▶ [RECORDS TO PROCESS]
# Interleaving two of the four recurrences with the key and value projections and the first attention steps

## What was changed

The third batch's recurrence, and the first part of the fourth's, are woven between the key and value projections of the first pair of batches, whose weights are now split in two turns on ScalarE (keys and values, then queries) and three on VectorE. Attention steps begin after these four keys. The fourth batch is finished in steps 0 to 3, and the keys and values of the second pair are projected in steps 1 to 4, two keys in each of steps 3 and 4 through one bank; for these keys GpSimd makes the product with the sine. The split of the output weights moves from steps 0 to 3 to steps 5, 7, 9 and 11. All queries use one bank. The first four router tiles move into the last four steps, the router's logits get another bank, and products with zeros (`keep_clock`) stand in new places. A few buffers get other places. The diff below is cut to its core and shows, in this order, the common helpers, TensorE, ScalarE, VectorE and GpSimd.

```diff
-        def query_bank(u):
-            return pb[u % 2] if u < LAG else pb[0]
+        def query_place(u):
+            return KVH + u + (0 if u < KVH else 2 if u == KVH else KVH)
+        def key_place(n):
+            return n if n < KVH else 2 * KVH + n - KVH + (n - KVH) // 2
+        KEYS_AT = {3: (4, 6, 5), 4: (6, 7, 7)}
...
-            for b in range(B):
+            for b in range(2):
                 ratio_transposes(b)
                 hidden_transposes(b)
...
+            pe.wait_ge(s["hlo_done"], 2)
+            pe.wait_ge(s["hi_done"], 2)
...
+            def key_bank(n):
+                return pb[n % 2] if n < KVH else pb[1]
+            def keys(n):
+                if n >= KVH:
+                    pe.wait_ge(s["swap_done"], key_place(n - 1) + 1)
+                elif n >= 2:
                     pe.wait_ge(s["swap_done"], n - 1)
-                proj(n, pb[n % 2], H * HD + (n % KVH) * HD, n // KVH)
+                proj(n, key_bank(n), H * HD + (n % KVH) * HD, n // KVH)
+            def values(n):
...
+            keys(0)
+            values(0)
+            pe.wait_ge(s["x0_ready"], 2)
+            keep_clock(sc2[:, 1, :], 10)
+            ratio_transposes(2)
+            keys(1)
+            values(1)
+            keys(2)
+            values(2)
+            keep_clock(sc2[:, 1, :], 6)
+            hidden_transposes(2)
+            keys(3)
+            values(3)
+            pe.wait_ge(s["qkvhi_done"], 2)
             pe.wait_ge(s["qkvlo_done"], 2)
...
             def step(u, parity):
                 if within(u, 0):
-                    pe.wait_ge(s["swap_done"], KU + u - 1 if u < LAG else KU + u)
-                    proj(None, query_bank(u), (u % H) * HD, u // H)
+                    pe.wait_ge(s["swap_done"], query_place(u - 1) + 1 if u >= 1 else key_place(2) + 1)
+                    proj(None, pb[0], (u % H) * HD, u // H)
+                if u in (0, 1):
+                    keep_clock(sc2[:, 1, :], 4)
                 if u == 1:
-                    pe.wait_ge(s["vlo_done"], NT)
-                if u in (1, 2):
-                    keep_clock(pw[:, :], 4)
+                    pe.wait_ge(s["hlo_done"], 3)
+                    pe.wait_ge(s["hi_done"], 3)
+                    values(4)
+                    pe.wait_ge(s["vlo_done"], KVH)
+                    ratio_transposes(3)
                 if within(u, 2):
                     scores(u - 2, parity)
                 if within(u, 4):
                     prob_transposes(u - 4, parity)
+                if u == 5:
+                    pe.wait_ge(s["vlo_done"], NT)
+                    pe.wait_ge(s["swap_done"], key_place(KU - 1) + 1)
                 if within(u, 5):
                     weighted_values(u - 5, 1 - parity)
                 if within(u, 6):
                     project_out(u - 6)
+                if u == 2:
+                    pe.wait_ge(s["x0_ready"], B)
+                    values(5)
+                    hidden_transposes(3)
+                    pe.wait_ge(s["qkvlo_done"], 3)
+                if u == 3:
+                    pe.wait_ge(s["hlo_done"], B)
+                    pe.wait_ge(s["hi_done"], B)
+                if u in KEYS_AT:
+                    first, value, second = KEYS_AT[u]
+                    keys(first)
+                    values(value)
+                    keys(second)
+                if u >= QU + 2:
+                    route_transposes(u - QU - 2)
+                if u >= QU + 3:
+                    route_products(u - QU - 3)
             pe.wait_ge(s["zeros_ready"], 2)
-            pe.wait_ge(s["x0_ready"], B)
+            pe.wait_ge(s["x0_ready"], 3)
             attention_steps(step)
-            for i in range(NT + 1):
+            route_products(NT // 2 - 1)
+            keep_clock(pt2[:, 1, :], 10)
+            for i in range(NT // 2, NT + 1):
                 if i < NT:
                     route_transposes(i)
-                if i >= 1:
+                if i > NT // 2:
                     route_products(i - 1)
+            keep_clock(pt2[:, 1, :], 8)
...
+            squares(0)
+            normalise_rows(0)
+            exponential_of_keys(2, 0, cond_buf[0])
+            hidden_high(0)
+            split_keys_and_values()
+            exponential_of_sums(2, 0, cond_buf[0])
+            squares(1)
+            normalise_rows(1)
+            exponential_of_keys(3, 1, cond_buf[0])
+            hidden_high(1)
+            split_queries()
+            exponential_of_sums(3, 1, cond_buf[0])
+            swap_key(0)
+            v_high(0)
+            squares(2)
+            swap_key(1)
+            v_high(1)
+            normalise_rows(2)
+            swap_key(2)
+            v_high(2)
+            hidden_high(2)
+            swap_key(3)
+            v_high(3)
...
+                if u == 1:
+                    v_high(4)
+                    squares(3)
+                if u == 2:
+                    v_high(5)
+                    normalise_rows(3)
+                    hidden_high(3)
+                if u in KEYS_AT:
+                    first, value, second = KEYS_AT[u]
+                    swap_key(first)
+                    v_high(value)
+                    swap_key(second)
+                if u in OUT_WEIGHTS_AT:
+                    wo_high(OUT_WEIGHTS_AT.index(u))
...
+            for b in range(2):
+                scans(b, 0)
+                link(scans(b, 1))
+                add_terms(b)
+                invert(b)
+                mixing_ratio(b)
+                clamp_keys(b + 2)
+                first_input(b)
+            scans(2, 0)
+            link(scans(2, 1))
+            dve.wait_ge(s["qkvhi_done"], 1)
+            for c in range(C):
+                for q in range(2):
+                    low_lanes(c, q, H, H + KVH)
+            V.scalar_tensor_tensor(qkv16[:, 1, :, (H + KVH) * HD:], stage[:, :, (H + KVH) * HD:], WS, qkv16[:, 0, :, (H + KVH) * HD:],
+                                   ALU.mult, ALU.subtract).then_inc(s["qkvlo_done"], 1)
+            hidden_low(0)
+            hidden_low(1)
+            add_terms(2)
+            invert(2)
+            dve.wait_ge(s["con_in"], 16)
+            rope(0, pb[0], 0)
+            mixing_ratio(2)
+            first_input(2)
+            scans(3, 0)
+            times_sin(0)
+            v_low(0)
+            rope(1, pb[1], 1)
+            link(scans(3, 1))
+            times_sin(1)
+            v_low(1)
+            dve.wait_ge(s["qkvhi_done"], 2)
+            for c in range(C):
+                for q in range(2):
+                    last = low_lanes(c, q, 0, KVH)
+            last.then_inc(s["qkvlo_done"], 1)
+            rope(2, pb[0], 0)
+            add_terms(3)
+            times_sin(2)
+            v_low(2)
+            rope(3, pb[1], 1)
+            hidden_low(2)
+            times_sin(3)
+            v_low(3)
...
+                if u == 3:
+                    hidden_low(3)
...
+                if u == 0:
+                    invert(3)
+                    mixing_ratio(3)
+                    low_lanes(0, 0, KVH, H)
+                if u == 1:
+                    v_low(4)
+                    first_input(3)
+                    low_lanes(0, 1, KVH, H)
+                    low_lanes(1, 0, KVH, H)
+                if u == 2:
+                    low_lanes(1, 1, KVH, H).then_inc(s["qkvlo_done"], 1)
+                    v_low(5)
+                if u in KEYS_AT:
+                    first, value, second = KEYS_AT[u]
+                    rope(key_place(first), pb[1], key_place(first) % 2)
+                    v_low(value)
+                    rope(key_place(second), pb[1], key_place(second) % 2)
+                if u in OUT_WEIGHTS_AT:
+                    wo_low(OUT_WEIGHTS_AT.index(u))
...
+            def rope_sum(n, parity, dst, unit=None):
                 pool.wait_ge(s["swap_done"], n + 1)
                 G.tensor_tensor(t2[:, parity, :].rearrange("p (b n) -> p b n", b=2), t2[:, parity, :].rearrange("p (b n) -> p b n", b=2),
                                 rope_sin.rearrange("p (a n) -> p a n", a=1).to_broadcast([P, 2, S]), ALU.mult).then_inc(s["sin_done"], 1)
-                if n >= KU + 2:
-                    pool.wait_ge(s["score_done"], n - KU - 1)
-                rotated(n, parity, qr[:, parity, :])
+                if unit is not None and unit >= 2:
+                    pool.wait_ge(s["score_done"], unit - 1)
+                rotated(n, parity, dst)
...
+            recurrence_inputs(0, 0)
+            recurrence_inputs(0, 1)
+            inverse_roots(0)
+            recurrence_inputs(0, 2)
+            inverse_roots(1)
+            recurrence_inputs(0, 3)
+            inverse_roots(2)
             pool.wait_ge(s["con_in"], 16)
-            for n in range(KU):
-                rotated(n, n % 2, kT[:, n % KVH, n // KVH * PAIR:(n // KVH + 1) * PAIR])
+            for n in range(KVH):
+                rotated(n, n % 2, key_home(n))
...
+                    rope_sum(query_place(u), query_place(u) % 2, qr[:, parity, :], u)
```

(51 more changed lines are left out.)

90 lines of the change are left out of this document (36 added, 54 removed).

▶ [REQUIRED ACTION] In the listing above, locate each line with "return" and copy it.

▶ [SOLVED EXERCISE]
-            return pb[u % 2] if u < LAG else pb[0]
+            return KVH + u + (0 if u < KVH else 2 if u == KVH else KVH)
+            return n if n < KVH else 2 * KVH + n - KVH + (n - KVH) // 2
+                return pb[n % 2] if n < KVH else pb[1]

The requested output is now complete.